Work instructions:
Look through the listing below and work out how many of its lines hold the word "last". Give only the number.

Material to process:
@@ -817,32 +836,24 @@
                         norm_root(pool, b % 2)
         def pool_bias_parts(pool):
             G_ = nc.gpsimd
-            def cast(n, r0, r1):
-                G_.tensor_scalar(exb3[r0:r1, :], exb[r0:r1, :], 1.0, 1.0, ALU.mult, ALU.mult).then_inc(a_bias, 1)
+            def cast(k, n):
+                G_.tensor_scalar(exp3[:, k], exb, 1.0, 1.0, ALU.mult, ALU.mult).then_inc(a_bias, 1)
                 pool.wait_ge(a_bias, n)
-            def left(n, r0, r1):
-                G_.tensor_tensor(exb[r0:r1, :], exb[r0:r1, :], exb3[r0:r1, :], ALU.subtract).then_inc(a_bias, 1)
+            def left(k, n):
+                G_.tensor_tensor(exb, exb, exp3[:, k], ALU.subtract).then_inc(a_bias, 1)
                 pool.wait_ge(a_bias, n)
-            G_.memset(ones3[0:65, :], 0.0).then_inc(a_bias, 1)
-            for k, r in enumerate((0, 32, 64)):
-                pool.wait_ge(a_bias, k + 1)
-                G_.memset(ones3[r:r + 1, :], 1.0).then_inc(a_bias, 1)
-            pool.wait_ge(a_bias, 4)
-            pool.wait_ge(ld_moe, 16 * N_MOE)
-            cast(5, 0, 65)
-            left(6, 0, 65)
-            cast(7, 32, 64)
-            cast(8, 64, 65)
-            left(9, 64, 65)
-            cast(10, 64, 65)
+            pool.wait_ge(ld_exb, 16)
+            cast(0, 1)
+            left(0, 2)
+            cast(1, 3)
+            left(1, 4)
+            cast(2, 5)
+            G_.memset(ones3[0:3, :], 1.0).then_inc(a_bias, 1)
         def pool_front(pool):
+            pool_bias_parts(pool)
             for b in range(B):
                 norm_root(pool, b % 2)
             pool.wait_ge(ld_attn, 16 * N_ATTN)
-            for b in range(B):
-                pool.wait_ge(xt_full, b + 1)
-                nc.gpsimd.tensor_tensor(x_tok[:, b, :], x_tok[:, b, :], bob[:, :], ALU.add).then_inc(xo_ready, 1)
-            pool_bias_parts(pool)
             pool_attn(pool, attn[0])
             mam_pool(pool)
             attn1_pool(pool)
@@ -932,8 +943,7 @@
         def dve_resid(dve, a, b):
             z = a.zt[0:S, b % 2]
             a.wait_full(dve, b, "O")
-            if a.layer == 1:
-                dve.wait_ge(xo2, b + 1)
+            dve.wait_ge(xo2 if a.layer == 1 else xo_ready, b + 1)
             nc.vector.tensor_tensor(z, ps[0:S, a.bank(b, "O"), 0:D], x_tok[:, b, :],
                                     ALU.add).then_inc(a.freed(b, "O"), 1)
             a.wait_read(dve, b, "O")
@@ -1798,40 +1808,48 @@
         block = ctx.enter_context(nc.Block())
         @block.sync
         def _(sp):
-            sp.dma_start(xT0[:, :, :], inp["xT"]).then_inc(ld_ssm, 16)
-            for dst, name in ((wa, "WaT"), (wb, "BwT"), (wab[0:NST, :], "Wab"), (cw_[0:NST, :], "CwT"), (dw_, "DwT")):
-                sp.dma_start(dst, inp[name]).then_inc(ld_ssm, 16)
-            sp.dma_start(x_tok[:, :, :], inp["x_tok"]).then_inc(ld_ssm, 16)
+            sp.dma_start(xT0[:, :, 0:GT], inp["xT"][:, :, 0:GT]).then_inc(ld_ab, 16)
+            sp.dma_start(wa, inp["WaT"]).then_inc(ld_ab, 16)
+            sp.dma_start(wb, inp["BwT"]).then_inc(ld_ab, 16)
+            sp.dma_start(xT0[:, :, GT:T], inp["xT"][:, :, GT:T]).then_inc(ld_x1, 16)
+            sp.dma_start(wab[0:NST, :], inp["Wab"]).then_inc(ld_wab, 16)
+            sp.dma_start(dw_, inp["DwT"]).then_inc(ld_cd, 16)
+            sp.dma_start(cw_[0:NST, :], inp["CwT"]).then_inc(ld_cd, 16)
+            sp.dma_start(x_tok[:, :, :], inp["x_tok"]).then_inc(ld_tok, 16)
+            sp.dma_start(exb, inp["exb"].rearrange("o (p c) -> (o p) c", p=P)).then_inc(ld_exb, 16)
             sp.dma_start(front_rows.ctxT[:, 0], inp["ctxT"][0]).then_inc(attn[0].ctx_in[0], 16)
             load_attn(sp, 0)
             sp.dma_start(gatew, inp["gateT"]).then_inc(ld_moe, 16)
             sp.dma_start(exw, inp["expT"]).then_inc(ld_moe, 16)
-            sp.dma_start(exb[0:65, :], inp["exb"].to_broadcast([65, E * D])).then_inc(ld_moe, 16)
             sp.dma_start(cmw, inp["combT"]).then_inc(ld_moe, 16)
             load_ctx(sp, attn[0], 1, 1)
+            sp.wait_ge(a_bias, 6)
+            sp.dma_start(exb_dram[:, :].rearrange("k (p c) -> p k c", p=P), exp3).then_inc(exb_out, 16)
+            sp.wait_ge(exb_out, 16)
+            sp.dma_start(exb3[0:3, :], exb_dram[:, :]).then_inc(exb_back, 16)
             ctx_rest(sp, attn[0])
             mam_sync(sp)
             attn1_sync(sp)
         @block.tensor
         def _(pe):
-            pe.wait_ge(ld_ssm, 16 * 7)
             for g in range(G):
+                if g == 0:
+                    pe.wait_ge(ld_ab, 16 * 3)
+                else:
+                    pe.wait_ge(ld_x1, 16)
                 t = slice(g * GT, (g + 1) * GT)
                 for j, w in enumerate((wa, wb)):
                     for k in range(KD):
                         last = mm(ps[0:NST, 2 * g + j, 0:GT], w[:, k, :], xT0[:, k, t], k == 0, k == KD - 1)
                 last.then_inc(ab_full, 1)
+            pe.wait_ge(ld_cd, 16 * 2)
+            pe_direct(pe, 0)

Answer to this exercise:
2